Background and Disease Burden
Chronic kidney disease (CKD) is a prevalent condition globally, affecting millions and substantially increasing the risk of cardiovascular complications, notably heart failure (HF). HF presents a major clinical burden with high morbidity and mortality rates. Understanding the pathogenic links between CKD and incident HF remains a critical unmet need. Circulating plasma proteins, as functional effectors and biomarkers, offer a window into molecular pathways that may contribute to HF development in CKD populations. Advanced proteomic technologies now enable comprehensive screening of plasma proteins to uncover novel mechanistic insights and potential clinical targets.
Study Design
This investigation leveraged data from the well-established Atherosclerosis Risk In Communities (ARIC) study, a longitudinal cohort designed to examine cardiovascular risk factors and outcomes. Researchers quantified relative plasma concentrations of 4,697 unique proteins using an aptamer-based assay (Somalogic) in participants at two ARIC visits. Associations between each protein and measures of kidney function—estimated glomerular filtration rate (eGFR) and log-transformed urine albumin-to-creatinine ratio (UACR)—were assessed using multivariable linear regression models. Incident HF events were evaluated through Cox regression models accounting for confounders. Key protein-HF associations were externally validated in the Chronic Renal Insufficiency Cohort (CRIC) study, enhancing robustness. Furthermore, two-sample Mendelian randomization analyses explored potential causal relationships between candidate proteins, kidney function, and HF.
Key Findings
Of the thousands of plasma proteins analyzed, 44 were independently associated with eGFR or UACR and linked to incident HF in fully adjusted models at both ARIC visits. Importantly, 29 of these plasma proteins were validated in the CRIC cohort, underscoring their relevance across diverse CKD populations. Notably, most proteins were associated with HF with preserved ejection fraction (HFpEF), rather than HF with reduced ejection fraction (HFrEF), highlighting distinct pathophysiological mechanisms.
Cluster analysis revealed that a subset of these 44 plasma proteins correlated with adverse cardiac remodeling phenotypes, including increased left ventricular end-diastolic volume index and abnormal diastolic function. This suggests a mechanistic link between kidney-related plasma proteins and cardiac structural and functional deterioration in HF development.

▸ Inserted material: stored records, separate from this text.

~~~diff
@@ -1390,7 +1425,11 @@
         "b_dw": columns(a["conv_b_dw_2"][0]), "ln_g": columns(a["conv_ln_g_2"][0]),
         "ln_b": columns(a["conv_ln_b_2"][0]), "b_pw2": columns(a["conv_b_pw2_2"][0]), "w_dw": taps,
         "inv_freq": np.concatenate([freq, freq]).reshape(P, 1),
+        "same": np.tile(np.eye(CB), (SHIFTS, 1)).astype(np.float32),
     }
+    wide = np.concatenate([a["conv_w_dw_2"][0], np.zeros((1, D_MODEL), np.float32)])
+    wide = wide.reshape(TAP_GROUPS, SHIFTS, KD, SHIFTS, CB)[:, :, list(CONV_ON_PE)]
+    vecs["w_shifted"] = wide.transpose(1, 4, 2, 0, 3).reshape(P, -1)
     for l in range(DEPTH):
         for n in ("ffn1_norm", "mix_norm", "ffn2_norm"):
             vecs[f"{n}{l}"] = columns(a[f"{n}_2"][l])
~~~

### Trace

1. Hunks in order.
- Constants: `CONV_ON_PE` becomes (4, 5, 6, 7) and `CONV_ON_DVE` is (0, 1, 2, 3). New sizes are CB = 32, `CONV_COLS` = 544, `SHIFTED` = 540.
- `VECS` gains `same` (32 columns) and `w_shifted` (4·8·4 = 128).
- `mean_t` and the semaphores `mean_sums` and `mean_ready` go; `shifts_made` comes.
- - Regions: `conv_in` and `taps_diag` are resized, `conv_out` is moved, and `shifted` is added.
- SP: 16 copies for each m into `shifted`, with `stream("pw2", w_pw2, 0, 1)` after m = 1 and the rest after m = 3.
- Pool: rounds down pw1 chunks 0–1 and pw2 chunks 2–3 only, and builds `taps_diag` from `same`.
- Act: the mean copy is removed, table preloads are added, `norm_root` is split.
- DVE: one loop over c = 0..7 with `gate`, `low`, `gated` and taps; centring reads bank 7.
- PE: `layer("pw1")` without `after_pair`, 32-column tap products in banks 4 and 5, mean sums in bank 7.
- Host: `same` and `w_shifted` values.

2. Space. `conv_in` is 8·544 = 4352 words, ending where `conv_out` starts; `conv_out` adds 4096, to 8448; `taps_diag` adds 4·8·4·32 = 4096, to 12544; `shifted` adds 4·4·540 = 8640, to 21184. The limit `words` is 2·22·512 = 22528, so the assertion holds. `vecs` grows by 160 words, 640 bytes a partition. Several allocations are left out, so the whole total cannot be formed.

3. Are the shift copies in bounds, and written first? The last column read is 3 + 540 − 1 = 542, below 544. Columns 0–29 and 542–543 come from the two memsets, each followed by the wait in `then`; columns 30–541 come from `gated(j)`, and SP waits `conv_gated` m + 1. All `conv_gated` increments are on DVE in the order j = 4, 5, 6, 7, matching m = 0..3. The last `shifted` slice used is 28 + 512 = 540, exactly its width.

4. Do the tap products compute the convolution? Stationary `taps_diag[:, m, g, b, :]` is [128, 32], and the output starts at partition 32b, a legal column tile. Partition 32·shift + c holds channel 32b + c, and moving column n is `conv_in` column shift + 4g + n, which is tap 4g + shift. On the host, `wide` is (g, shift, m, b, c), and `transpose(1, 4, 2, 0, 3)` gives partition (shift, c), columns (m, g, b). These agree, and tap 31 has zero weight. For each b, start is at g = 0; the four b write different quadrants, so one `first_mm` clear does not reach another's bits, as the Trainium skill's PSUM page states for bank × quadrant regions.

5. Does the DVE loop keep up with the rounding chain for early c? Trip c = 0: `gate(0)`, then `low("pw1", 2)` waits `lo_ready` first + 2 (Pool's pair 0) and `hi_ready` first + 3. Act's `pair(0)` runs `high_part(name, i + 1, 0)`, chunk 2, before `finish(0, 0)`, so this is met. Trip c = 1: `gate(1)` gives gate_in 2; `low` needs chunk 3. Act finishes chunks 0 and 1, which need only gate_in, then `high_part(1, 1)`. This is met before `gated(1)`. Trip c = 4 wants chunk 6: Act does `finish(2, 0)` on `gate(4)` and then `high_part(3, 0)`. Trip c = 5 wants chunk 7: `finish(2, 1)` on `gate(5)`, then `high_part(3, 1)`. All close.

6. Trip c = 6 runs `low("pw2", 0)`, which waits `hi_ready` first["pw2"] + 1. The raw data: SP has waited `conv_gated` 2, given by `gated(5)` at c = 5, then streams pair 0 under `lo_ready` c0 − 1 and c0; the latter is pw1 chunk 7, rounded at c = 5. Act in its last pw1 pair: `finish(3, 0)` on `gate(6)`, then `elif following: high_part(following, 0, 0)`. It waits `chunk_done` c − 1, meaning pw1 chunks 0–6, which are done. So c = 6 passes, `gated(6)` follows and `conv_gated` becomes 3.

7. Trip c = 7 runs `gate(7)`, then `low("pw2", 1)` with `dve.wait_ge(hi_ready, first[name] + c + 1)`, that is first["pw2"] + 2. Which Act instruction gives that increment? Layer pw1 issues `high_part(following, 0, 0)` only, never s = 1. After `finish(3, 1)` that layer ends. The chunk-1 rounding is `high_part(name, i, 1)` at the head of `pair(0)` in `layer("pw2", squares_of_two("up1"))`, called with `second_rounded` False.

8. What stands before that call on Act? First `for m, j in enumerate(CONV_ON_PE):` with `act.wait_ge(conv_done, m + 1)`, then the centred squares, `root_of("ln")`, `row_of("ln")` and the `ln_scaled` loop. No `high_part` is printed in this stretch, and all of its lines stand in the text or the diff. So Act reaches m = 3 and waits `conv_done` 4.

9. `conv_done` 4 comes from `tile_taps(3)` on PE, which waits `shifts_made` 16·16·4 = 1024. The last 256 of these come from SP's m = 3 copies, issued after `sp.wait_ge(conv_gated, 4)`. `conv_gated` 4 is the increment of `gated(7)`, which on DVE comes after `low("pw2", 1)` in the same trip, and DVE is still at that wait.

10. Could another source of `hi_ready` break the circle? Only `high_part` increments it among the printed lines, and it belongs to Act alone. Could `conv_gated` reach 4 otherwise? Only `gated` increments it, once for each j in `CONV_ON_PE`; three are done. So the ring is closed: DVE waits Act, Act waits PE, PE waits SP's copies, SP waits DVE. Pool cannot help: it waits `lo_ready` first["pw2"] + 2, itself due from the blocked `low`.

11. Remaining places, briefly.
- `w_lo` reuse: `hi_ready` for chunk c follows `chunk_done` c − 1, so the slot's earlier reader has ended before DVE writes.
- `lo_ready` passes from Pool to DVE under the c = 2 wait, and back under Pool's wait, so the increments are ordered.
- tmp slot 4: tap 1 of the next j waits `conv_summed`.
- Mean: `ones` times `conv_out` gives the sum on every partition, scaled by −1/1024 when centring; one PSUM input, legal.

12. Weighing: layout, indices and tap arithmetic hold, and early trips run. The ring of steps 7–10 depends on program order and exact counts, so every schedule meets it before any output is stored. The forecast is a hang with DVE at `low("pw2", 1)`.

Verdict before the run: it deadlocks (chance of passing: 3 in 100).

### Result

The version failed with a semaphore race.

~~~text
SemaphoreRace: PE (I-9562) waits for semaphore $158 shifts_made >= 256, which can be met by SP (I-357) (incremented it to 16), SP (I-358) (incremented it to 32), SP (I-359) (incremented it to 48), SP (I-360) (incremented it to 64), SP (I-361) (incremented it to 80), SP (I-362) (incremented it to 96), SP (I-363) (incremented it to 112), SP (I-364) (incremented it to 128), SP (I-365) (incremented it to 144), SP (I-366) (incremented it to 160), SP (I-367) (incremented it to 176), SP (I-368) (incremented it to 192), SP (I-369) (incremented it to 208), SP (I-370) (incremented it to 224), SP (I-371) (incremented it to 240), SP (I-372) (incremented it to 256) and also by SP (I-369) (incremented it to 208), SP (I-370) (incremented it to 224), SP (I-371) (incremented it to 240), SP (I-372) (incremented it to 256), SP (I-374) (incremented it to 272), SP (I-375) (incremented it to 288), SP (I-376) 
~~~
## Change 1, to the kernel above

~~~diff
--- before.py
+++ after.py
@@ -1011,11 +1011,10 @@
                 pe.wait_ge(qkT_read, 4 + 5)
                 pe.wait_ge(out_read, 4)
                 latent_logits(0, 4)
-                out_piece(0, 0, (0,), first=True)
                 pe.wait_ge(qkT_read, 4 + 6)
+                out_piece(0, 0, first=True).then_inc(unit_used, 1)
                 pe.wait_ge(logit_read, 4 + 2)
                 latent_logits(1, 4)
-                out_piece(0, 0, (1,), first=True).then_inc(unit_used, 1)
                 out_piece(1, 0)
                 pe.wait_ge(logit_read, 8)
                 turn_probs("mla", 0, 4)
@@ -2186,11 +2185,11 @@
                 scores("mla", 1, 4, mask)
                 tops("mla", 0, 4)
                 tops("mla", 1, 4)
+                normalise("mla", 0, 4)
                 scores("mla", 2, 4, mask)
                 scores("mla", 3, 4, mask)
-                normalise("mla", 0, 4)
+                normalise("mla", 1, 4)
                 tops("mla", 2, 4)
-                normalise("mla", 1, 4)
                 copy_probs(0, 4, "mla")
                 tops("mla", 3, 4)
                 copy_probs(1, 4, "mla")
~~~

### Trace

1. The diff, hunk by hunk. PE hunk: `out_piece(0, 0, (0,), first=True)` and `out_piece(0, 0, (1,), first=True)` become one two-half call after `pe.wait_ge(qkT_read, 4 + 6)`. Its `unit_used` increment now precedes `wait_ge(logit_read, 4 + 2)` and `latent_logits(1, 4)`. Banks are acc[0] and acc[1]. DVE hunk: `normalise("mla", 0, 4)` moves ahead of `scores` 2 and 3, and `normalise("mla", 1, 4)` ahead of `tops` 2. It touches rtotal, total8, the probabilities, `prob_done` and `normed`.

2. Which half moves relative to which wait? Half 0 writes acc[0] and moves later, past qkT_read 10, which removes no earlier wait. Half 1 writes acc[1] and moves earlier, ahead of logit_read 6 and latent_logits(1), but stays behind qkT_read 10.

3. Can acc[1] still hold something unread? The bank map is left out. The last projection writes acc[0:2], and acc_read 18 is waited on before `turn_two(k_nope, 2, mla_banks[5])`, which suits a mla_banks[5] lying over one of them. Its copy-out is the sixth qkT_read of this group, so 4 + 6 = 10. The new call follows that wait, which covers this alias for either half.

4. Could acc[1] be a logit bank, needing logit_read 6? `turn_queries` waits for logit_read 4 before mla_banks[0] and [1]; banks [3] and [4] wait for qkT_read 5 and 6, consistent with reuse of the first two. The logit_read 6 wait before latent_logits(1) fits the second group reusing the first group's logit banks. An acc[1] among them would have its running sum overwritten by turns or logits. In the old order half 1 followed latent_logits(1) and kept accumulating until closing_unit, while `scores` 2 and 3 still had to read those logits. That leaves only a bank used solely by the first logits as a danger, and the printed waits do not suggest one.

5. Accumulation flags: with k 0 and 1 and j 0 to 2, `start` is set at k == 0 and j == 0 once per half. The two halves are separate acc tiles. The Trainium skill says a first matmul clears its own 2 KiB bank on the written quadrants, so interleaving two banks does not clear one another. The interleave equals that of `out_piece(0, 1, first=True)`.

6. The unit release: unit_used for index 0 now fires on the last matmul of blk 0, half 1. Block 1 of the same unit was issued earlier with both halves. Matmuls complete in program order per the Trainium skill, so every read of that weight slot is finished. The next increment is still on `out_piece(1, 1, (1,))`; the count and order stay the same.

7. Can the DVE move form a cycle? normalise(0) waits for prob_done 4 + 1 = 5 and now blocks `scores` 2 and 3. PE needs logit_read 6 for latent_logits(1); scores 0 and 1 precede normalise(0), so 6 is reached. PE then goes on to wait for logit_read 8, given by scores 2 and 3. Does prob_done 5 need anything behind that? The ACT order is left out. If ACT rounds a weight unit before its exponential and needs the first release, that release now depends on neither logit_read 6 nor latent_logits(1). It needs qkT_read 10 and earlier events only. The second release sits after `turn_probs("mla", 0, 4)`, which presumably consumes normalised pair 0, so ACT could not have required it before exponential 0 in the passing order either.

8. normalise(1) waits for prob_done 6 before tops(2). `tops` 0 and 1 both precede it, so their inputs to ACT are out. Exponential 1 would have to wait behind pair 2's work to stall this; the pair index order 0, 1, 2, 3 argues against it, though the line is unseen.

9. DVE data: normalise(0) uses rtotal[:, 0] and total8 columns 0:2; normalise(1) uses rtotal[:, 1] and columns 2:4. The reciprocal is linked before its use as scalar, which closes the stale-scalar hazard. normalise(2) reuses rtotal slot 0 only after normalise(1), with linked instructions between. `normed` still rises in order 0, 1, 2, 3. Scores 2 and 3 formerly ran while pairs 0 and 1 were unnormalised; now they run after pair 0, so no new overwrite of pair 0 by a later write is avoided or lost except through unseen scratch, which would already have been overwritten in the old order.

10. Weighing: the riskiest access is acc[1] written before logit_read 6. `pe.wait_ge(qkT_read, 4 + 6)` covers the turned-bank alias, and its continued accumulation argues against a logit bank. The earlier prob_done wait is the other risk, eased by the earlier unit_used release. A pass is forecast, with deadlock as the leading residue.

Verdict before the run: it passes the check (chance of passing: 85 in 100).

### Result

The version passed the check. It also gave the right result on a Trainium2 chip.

Mendelian randomization analysis notably implicated Golgi membrane protein 1 (GOLM1) as a potentially causal factor influencing both eGFR and HF risk, positioning it as a promising therapeutic target or biomarker candidate.
Expert Commentary
This study robustly demonstrates that specific kidney function-associated plasma proteins are linked to future HF risk independent of traditional demographics and cardiovascular risk factors. The strong validation in the CRIC cohort and sophisticated causal inference methods lend credence to the biological significance of identified proteins, especially GOLM1. However, clinical translation requires further experimental validation of these proteins’ functional roles and therapeutic modulation potential.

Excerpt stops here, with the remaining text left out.